Os processos abaixo relacionados encontram-se com Vista à DEFENSORIA PÚBLICA
DA UNIÃO quanto ao teor do r. despacho retro.:


EMENTA

RECURSO      EXTRAORDINÁRIO.      NÃO

CONHECIMENTO DE RECURSO ANTERIOR, DE
COMPETÊNCIA DO SUPERIOR TRIBUNAL DE
JUSTIÇA. REQUISITOS DE ADMISSIBILIDADE.
DEBATE OU SUPERAÇÃO. IMPOSSIBILIDADE.
TEMA N. 181 DO STF. NEGATIVA DE
SEGUIMENTO.

DECISÃO

1. Trata-se de recurso extraordinário interposto contra acórdão do
Superior Tribunal de Justiça que, ao negar provimento ao agravo regimental,
manteve a decisão que não conheceu do agravo em recurso especial, em razão
da incidência da Súmula n. 182 do STJ.

O julgado recorrido recebeu a seguinte ementa (fl. 607):

PENAL E PROCESSUAL PENAL. AGRAVO REGIMENTAL
NO AGRAVO EM RECURSO ESPECIAL. RECURSO
ESPECIAL INADMITIDO NA ORIGEM. AUSÊNCIA DE
IMPUGNAÇÃO SUFICIENTE. AGRAVO EM RECURSO
ESPECIAL NÃO CONHECIDO. DECISÃO MANTIDA.
AGRAVO REGIMENTAL IMPROVIDO.

1. O agravo em recurso especial não foi conhecido em
razão da ausência de impugnação dos fundamentos da
decisão do Tribunal de origem que não admitiu o recurso
especial, o que atrai a incidência da Súmula n. 182 do STJ,
por não atendimento da necessária dialeticidade recursal.

2. Inadmitido o recurso especial por incidência do óbice da
Súmula n. 7 do STJ, a alegação genérica de que não se
pretende o reexame de fatos e provas é insuficiente, ainda
que feita breve menção à tese sustentada, quando ausente
o devido cotejo das premissas fáticas do acórdão proferido
na origem.

3. As razões do agravo regimental não modificam a
conclusão da decisão recorrida, uma vez que no agravo em
recurso especial não se constata o enfrentamento suficiente
dos fundamentos adotados pelo Tribunal de origem para
inadmitir o recurso especial.

4. Agravo regimental improvido.

A parte recorrente alega que a discussão proposta no recurso
extraordinário possui repercussão geral e que há contrariedade, no acórdão
recorrido, ao art. 5º, XXXV, XXXVIII e LXVIII, da Constituição Federal.

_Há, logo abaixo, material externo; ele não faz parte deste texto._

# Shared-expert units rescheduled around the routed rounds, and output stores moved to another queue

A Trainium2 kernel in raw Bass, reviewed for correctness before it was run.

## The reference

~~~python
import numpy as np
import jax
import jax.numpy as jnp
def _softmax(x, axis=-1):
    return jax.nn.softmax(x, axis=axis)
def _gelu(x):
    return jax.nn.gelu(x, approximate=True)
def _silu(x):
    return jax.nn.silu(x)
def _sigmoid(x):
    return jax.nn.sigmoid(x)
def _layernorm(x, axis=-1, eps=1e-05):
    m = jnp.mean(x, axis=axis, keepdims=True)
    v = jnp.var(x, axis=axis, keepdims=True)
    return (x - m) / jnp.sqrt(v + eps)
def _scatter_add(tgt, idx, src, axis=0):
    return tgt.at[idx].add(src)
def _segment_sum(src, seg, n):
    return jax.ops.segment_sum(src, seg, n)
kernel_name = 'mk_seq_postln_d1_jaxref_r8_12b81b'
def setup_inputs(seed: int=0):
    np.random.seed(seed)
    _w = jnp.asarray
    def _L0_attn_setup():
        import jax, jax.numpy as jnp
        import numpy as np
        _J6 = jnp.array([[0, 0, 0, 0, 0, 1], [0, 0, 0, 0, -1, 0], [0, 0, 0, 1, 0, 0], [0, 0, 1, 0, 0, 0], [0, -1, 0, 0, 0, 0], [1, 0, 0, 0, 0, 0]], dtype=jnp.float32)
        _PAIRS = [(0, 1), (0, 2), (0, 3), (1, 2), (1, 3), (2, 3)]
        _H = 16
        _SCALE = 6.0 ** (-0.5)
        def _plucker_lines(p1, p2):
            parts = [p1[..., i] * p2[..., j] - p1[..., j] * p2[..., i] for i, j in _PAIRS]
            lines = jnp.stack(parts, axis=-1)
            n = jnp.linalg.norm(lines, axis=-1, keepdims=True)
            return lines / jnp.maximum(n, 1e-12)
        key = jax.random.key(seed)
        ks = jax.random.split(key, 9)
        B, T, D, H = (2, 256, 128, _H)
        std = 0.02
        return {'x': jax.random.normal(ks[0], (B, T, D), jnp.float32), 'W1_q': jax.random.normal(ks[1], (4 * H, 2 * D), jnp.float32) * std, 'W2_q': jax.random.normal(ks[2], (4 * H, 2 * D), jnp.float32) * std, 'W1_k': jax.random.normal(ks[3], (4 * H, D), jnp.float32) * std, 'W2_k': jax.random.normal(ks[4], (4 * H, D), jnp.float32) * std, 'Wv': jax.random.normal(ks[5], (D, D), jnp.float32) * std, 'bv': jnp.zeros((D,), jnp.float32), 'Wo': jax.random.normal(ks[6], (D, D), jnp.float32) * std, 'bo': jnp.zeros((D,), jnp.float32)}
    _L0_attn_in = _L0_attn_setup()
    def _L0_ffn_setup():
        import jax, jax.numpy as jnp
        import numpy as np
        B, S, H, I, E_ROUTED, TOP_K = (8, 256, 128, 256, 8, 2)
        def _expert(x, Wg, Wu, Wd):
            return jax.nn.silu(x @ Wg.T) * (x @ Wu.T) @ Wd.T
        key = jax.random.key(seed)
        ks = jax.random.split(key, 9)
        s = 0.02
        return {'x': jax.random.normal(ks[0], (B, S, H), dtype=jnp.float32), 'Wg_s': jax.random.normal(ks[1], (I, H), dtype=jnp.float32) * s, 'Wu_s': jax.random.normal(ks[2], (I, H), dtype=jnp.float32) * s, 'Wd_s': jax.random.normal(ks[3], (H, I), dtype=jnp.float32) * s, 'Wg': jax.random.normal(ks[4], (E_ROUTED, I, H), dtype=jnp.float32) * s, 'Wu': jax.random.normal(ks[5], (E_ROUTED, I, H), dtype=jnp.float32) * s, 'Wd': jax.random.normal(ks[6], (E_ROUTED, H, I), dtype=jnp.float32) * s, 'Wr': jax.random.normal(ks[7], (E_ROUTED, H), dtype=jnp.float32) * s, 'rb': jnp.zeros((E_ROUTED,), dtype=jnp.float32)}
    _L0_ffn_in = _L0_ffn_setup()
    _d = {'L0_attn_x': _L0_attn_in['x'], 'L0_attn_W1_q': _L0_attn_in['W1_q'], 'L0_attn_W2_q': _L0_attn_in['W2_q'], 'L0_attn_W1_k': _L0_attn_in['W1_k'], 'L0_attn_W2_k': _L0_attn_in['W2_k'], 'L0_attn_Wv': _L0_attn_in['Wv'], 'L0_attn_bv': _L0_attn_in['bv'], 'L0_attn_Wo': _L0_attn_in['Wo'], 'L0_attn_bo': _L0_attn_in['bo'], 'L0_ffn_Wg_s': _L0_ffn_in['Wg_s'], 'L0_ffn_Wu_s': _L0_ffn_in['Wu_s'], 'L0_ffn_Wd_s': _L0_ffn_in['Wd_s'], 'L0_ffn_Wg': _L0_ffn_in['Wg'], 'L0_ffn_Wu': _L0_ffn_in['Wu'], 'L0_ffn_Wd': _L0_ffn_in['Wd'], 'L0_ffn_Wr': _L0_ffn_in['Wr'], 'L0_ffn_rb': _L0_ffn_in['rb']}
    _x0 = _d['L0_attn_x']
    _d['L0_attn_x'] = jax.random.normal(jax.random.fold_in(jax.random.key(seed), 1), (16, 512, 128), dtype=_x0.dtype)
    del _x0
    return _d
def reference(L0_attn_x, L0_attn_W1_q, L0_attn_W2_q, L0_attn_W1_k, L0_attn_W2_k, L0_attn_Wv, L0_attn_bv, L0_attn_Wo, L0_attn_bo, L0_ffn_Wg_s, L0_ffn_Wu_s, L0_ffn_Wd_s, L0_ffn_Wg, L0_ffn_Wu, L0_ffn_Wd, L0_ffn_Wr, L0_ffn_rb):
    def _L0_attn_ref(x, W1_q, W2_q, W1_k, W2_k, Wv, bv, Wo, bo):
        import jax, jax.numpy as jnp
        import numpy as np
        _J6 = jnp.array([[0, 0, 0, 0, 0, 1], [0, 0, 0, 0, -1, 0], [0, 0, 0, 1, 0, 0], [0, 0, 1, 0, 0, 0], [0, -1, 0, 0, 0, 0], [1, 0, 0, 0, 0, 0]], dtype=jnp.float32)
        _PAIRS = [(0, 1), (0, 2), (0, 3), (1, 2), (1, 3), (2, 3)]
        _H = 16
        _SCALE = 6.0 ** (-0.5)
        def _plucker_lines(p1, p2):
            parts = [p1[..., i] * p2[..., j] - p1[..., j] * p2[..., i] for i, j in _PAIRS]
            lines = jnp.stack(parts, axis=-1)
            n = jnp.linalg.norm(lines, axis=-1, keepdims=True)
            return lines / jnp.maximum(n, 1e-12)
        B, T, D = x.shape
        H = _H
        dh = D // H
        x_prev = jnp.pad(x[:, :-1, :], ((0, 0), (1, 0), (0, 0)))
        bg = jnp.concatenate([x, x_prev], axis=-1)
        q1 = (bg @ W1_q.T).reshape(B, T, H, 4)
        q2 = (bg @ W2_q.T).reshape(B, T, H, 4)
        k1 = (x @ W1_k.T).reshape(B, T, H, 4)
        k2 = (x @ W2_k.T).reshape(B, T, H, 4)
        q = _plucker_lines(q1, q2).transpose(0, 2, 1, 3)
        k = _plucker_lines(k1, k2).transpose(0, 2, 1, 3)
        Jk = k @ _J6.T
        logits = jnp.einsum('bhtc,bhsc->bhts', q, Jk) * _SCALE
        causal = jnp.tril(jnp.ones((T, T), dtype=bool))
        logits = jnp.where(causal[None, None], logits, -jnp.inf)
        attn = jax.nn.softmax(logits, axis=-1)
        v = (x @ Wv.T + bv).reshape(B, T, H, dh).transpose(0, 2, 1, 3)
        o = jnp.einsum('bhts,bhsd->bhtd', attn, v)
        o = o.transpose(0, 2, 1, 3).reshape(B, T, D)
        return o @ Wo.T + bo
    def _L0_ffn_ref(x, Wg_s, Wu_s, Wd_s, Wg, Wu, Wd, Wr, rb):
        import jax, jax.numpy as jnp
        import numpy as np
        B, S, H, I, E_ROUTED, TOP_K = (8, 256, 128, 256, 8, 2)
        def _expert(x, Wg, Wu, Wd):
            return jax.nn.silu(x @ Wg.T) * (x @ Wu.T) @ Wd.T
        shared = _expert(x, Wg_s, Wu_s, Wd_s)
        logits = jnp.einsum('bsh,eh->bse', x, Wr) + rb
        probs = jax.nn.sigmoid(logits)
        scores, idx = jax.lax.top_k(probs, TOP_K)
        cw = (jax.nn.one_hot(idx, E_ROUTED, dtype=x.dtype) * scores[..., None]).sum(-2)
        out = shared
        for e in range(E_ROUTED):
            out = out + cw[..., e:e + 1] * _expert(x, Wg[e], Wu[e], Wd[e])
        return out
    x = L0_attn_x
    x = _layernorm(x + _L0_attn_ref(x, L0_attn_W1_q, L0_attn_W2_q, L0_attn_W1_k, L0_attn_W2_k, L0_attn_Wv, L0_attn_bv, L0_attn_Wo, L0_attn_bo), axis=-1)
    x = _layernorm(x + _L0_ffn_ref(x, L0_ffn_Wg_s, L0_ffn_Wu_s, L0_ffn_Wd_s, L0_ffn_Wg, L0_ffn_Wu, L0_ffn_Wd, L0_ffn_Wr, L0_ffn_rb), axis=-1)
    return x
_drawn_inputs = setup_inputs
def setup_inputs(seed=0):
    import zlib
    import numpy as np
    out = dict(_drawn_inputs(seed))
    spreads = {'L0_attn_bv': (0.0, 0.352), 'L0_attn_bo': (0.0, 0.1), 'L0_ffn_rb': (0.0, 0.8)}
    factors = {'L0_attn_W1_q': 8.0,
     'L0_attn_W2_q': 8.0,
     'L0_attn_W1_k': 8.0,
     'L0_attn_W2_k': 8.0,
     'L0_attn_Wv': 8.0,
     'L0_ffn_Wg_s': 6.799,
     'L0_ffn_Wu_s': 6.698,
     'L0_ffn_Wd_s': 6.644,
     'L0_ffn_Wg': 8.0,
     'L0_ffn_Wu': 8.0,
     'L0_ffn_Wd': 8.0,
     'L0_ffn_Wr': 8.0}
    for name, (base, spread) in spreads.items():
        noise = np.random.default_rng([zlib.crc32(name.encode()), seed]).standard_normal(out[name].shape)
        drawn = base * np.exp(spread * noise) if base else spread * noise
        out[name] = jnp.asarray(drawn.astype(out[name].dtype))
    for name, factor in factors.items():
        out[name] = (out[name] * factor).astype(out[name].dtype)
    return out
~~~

Requer, assim, a admissão e o provimento do recurso.

É o relatório.

2. Inicialmente, defere-se o pedido de gratuidade de justiça formulado
à fl. 623 tão somente no que se refere às custas para a interposição do presente
recurso, nos termos do art. 98, § 5º, do Código de Processo Civil, bem como da
Lei n. 1.060/1950.

3. Nos termos do art. 102, § 3º, da Constituição Federal, o recurso
extraordinário deve ser dotado de repercussão geral, requisito indispensável à
sua admissão.

Por sua vez, o Supremo Tribunal Federal já definiu que a discussão
relativa ao preenchimento dos pressupostos de admissibilidade de recurso
anterior, de competência de outro tribunal, não possui repercussão geral.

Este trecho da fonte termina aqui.